Одним словом, если посмотреть на дело это трезво, то можно сказать, что жизнь фактически уже опровергла все возможные подобные и неподобные сомнения и возражения. Но для того, чтобы пока еще эпизодическое стало общепринятым, бесспорным для всех и в особенности для адептов международного языка — требуется еще время и какие-то блестящие успехи литераторов-эсперантистов. Но во всяком случае и уже имеющаяся литература является ответом «не в бровь, а в глаз».
Переводчик международного языка должен с самого начала приобрести глубокое убеждение в непреложности своего выбора. А, став на эту позицию — возможности и правомерности перевода на эсперанто, он немедленно сталкивается (или столкнется) с фундаментальными принципами теории перевода.
Строго говоря, перевод (в 1 значении) не есть филологическая категория. Ведь в паре языков, которые составляют предмет исследования, не происходит никаких филологических мутаций. Оба члена этой пары остаются между собой, и внутри каждого, без каких бы то ни было изменений. В процессе перевода разыскиваются и реализуются те «конформные преобразования или отображения» — те коррелятивные переходы, которые уже объективно имеются в данной паре. И, следовательно, речь идет о том, чтобы при помощи различных языковых средств выразить одну и ту же материальную или во всяком случае реальную сущность. Можно было бы воспользоваться очень огрубленной аналогией, например, с переодеванием человека из одной одежды в другую, если бы здесь не оказался нарушенным главный смысл этого процесса. Вся штука в том, что в проблемах языка сама форма — содержательна. Т.е. имеются две одежды, которые уже в себе несут свое содержание. В этом процессе проявляется полностью аналогия с математическими проблемами, когда имеется множество элементов «A» и множество элементов «B». И элементы одного множества необходимо поставить в соответствие элементам другого множества, причем выражаемая мысль или идея является алгоритмом этого соответствия.
И, следовательно, для успешного решения поставленной задачи (перевода) необходимо очень ясно представить себе алгоритм этого соответствия. А также необходимо познакомиться с фундаментальными законами, на которых базируется в более широком смысле алгоритм, а также с теми ограничениями, которые накладываются на исходные множества. Может быть, этим и можно объяснить тот факт, что именно математики и кибернетики первыми заинтересовались этой квази-филологической проблемой и начали строительство прикладной математизированной лингвистики.
Согласно фундаментальному тезису, основой процесса мышления является диалектический материализм, а язык, как реальное мышление, является одним из выражений этого фундаментального тезиса.
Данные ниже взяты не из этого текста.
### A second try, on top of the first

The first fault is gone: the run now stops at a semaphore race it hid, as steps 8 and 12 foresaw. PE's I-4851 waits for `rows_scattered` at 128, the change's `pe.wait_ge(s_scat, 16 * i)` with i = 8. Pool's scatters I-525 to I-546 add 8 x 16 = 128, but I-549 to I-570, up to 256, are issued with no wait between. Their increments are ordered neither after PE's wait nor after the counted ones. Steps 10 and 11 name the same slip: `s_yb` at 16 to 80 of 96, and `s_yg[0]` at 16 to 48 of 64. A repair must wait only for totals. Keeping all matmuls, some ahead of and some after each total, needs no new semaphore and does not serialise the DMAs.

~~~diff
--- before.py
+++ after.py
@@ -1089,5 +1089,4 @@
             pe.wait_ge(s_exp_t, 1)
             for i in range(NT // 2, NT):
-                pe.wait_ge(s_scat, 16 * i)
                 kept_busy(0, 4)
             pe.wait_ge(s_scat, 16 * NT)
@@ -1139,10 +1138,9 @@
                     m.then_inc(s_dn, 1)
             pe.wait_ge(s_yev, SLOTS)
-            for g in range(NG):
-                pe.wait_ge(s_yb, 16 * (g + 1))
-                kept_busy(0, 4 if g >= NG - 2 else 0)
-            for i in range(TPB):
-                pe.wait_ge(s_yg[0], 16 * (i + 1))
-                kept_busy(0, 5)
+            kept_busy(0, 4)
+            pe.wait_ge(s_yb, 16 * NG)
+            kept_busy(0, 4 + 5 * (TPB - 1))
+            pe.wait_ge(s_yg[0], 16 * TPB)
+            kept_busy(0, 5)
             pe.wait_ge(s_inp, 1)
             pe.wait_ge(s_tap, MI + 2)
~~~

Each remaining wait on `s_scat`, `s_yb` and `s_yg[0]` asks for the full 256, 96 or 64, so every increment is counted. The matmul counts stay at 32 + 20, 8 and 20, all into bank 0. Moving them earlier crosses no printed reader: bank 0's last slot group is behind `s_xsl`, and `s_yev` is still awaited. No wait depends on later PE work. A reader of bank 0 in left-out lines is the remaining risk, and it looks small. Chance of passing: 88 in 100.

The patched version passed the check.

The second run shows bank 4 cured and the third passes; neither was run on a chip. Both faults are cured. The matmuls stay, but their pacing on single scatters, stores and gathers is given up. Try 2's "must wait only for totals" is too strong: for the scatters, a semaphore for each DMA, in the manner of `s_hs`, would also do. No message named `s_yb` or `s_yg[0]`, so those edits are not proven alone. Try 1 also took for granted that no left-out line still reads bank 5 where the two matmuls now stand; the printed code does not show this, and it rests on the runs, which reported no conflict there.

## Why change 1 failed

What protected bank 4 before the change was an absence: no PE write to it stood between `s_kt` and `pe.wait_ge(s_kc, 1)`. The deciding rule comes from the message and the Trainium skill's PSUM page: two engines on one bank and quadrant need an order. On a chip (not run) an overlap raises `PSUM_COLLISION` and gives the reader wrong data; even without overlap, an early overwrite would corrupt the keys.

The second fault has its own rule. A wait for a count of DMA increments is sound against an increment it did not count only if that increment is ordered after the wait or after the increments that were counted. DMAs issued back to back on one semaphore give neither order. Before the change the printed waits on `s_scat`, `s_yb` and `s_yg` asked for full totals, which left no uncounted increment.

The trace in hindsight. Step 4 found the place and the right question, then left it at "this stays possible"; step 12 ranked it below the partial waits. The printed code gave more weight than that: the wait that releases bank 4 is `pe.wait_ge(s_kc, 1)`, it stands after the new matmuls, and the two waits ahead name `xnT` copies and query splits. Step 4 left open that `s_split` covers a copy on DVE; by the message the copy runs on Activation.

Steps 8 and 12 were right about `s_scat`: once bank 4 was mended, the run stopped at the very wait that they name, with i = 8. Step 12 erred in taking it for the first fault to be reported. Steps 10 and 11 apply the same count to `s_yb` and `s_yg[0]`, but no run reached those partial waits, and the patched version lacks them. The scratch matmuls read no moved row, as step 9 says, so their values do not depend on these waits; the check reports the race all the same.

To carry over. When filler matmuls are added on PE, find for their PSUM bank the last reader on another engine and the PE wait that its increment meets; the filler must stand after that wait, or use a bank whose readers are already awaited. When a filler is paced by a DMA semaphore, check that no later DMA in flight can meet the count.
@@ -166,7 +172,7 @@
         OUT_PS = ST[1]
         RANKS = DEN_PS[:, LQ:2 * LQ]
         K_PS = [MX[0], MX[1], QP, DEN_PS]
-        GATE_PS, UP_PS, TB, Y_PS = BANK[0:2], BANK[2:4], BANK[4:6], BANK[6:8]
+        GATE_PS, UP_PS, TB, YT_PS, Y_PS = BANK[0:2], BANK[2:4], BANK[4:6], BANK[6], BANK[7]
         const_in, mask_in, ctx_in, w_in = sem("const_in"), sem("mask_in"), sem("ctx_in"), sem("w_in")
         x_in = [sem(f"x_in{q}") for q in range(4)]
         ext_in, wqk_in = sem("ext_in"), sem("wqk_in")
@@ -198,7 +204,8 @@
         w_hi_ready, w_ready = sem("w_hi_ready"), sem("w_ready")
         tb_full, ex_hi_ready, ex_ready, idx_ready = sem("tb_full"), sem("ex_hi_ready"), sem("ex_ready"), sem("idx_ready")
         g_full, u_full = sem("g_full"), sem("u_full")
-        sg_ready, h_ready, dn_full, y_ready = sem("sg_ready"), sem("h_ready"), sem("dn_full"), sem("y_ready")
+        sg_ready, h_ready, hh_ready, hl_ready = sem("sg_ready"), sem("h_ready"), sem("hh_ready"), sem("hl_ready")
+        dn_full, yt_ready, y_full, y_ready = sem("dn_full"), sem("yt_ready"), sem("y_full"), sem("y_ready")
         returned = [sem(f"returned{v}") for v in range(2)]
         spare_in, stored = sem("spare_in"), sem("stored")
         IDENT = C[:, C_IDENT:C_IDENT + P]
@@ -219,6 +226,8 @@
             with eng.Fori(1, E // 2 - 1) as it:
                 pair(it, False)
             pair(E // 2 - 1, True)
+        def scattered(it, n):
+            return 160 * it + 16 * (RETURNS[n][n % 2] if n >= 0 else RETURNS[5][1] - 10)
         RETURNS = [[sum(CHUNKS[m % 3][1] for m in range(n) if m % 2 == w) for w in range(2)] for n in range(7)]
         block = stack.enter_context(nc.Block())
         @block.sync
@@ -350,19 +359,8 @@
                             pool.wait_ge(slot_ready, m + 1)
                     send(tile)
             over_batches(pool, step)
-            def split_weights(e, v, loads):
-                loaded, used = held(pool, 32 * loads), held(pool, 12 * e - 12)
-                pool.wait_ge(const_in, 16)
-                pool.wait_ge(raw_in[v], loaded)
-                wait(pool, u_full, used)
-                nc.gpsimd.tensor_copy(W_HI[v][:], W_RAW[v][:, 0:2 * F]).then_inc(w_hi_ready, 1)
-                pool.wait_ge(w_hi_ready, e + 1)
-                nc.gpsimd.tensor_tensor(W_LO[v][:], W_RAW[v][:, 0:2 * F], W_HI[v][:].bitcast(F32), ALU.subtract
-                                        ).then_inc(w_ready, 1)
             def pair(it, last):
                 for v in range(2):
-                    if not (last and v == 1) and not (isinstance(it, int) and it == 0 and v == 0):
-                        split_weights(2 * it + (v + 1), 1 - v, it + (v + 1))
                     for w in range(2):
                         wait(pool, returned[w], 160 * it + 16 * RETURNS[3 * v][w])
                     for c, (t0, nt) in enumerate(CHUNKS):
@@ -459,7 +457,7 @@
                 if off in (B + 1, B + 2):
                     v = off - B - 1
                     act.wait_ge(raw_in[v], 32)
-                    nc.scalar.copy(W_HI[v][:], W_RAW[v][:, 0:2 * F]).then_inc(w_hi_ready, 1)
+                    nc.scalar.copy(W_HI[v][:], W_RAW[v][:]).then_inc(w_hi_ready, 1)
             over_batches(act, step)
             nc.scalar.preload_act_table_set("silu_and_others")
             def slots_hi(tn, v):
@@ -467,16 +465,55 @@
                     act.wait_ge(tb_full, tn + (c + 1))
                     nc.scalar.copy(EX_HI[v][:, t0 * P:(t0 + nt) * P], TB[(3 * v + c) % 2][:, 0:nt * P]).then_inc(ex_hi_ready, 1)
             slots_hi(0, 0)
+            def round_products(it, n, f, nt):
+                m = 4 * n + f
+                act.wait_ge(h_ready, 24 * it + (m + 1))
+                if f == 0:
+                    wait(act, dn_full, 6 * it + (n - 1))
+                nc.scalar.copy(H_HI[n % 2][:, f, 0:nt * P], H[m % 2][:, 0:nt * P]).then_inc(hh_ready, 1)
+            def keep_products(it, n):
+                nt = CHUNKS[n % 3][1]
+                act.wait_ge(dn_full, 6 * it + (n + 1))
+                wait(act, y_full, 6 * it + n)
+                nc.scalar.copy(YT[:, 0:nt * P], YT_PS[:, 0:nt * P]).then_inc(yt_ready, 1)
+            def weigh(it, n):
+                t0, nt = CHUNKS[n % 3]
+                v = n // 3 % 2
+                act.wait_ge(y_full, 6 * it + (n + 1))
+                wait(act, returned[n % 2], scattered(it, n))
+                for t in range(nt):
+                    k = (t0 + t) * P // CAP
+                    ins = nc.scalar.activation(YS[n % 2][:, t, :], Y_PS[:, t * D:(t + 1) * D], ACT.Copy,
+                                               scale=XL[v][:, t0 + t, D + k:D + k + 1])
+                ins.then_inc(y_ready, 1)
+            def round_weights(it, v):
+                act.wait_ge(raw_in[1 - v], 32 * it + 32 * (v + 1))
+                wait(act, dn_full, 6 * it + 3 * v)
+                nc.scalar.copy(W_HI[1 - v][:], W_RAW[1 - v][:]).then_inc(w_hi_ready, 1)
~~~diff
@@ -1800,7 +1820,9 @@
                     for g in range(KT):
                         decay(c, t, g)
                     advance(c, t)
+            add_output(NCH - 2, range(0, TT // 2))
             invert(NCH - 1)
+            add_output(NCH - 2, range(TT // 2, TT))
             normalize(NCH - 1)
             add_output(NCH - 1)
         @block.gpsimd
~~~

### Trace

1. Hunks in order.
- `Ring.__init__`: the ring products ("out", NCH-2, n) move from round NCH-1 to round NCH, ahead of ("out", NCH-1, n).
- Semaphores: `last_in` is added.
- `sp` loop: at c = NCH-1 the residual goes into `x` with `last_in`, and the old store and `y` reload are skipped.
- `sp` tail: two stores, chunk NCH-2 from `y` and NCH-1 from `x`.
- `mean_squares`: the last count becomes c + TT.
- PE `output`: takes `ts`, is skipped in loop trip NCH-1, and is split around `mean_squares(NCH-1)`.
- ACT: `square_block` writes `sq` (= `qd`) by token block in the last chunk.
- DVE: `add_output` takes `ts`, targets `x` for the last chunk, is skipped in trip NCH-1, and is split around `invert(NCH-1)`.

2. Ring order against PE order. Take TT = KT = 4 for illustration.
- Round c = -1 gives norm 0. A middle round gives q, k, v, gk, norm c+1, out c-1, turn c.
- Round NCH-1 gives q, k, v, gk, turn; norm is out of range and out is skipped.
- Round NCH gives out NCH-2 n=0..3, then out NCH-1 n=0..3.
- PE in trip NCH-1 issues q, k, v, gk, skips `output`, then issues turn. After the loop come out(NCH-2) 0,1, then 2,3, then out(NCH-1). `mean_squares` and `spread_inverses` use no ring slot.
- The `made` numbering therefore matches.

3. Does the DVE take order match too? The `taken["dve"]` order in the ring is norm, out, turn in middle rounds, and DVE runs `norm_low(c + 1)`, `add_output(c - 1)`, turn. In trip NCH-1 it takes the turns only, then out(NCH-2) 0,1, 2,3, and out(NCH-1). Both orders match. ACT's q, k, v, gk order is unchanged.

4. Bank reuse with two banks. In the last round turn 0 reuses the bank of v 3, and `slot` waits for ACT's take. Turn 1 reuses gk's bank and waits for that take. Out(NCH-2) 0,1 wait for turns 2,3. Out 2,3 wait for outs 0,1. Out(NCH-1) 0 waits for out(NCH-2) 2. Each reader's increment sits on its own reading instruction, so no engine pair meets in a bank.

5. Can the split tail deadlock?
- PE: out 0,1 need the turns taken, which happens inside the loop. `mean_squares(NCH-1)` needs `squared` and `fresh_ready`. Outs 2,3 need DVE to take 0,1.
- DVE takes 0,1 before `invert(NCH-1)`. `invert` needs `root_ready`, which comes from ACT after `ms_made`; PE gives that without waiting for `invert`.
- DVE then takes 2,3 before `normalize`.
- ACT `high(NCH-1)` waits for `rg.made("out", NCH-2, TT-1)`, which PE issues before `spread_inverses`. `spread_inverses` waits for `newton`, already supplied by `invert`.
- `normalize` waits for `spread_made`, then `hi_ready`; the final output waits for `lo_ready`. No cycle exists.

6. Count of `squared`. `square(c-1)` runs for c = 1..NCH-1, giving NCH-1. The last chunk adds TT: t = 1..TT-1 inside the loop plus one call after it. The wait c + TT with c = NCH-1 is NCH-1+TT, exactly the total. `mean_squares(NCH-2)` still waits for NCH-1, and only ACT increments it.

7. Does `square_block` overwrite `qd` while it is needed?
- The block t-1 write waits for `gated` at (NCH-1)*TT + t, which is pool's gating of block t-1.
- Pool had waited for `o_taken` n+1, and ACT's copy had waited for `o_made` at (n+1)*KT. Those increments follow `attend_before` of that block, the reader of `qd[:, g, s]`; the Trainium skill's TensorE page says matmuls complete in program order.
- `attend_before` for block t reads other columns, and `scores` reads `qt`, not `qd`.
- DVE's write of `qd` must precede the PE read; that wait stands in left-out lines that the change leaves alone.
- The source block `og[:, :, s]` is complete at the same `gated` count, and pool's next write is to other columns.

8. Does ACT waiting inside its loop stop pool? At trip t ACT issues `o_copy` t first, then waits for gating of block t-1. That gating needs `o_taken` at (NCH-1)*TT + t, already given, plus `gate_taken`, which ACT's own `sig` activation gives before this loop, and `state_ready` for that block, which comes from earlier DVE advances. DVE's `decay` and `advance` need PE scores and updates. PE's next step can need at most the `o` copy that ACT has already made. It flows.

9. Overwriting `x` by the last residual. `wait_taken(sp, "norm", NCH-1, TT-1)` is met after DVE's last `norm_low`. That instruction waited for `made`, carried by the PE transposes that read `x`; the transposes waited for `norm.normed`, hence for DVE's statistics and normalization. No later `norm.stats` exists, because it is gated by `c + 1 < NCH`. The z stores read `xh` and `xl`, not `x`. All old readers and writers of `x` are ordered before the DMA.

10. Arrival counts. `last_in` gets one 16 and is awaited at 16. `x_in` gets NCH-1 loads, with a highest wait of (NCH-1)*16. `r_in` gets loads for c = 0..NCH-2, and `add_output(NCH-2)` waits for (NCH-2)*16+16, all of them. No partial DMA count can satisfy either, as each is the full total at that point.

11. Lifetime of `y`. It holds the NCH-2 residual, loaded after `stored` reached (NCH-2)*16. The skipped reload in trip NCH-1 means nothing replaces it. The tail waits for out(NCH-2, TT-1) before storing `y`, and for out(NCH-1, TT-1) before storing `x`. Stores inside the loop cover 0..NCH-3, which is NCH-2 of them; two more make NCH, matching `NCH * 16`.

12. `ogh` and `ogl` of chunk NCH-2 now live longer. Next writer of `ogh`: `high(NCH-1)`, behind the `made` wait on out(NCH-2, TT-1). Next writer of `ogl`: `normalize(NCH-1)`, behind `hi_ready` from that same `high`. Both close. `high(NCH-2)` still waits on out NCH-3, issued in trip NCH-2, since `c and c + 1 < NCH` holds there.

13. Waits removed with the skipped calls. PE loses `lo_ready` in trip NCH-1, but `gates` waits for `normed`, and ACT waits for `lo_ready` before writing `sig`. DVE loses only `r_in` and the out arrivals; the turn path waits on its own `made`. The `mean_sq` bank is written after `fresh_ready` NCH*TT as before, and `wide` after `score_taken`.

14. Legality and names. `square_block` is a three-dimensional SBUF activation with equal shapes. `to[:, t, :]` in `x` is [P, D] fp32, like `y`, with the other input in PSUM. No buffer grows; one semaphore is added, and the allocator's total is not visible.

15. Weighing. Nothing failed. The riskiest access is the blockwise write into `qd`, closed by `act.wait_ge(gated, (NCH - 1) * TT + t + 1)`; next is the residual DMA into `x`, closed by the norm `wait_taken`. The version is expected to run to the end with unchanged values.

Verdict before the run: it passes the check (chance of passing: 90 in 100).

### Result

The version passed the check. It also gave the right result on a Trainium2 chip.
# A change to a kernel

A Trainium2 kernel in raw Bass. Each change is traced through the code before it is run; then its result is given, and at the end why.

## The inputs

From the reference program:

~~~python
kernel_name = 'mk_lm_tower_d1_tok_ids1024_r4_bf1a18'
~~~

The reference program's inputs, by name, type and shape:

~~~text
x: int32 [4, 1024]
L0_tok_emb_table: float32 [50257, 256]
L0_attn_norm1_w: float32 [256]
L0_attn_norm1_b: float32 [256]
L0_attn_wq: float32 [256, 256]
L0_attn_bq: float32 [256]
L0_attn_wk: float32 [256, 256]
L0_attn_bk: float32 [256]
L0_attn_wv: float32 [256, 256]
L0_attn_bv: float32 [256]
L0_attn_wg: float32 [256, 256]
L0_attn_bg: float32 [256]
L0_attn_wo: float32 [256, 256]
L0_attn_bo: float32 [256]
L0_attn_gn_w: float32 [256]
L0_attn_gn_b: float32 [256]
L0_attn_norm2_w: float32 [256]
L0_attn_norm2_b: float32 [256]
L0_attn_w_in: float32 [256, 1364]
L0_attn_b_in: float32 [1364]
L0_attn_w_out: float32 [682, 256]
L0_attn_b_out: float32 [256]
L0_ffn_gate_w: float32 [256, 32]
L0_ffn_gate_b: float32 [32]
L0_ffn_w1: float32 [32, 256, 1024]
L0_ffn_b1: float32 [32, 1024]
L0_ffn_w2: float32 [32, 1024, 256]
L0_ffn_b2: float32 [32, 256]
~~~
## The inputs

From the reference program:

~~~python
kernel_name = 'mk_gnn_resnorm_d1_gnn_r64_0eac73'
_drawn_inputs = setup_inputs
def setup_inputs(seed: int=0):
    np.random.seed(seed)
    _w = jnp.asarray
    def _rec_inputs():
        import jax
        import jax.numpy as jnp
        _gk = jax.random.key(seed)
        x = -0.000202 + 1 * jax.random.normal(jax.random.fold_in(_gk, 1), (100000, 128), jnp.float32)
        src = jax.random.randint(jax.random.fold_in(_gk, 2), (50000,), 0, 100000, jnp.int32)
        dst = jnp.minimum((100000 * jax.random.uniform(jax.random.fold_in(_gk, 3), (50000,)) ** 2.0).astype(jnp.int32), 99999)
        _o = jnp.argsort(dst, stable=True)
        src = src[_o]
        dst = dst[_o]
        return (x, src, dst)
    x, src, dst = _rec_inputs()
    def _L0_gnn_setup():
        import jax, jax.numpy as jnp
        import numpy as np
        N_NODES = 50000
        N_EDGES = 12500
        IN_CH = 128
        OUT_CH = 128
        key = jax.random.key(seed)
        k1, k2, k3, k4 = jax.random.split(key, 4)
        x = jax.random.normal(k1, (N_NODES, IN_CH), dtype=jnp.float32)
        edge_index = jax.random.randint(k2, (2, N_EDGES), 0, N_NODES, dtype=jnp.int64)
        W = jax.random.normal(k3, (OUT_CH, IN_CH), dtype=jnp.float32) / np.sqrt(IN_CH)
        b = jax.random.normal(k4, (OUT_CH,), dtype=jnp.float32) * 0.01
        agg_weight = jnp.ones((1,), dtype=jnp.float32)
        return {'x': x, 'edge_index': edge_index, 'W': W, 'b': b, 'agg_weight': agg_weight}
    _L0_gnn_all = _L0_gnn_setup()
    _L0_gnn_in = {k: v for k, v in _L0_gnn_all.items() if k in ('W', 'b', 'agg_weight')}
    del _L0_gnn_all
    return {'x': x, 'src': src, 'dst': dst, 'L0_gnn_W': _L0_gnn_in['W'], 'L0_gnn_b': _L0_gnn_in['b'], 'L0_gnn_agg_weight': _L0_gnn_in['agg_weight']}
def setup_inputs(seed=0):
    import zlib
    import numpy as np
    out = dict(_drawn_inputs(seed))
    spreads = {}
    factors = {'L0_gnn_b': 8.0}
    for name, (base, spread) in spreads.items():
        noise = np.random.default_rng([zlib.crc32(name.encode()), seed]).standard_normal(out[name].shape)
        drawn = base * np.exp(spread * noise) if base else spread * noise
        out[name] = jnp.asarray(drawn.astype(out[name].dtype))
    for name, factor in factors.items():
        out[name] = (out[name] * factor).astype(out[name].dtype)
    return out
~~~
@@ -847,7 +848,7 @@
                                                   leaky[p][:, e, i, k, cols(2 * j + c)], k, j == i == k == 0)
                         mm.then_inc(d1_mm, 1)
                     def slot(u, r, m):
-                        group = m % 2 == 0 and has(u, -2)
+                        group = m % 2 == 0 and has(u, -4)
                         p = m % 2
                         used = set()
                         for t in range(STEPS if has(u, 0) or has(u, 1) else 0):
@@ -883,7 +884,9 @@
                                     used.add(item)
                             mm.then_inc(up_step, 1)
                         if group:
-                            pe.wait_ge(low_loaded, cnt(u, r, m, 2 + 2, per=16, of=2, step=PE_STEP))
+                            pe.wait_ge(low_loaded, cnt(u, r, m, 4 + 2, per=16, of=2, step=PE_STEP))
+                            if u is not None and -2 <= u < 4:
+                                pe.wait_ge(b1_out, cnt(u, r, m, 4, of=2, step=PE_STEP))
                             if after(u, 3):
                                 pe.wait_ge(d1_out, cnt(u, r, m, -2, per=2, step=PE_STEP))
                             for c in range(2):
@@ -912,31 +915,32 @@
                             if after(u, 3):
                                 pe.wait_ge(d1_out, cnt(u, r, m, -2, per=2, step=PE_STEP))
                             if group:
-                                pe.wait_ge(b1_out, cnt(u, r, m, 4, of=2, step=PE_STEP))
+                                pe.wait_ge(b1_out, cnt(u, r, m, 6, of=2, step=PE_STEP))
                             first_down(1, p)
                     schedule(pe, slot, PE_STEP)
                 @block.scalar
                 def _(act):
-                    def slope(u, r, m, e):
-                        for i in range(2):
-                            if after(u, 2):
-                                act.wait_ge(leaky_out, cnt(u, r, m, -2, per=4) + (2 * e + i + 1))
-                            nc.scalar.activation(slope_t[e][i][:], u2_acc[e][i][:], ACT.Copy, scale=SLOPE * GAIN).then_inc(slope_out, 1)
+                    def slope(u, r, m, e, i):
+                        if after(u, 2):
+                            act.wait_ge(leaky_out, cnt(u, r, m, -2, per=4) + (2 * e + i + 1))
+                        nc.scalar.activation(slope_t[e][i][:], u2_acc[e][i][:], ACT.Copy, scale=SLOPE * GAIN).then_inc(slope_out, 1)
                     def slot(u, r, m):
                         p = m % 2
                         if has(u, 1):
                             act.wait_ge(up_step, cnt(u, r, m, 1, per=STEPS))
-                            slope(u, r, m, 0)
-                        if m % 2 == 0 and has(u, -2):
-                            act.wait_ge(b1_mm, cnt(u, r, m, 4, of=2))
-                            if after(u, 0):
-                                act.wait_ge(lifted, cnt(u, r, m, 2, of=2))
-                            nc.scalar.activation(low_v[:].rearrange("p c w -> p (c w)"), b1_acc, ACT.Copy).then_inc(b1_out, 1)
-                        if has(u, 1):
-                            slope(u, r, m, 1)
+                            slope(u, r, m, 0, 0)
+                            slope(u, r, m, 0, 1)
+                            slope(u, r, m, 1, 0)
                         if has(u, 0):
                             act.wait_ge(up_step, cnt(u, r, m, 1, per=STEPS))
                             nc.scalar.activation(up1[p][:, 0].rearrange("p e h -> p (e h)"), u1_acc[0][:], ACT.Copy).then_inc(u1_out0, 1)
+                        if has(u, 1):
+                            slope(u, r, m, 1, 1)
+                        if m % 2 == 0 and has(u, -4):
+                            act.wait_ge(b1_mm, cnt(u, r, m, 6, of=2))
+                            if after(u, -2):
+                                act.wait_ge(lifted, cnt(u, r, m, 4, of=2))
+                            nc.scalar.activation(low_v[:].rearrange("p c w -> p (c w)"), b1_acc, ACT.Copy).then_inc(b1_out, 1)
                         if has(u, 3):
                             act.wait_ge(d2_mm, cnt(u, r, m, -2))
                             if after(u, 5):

Поэтому начать необходимо с того, что несколько непосредственно из этого следующих выводов образуют основную принципиальную систему постулатов теории перевода.
1. Язык есть средство реализации мысли.
2. Язык — закономерная категория.
3. Язык оперирует в известную эпоху конечным числом элементов.
И тогда для пары языков проблемы корреляции (выискивания соответствий) выразятся такими исходными тезисами.
1. Всё, что выражено на языке №1, всегда можно адекватно выразить на языке №2 при условии одинаковой информационной эффективности обоих этих языков (№1 и №2).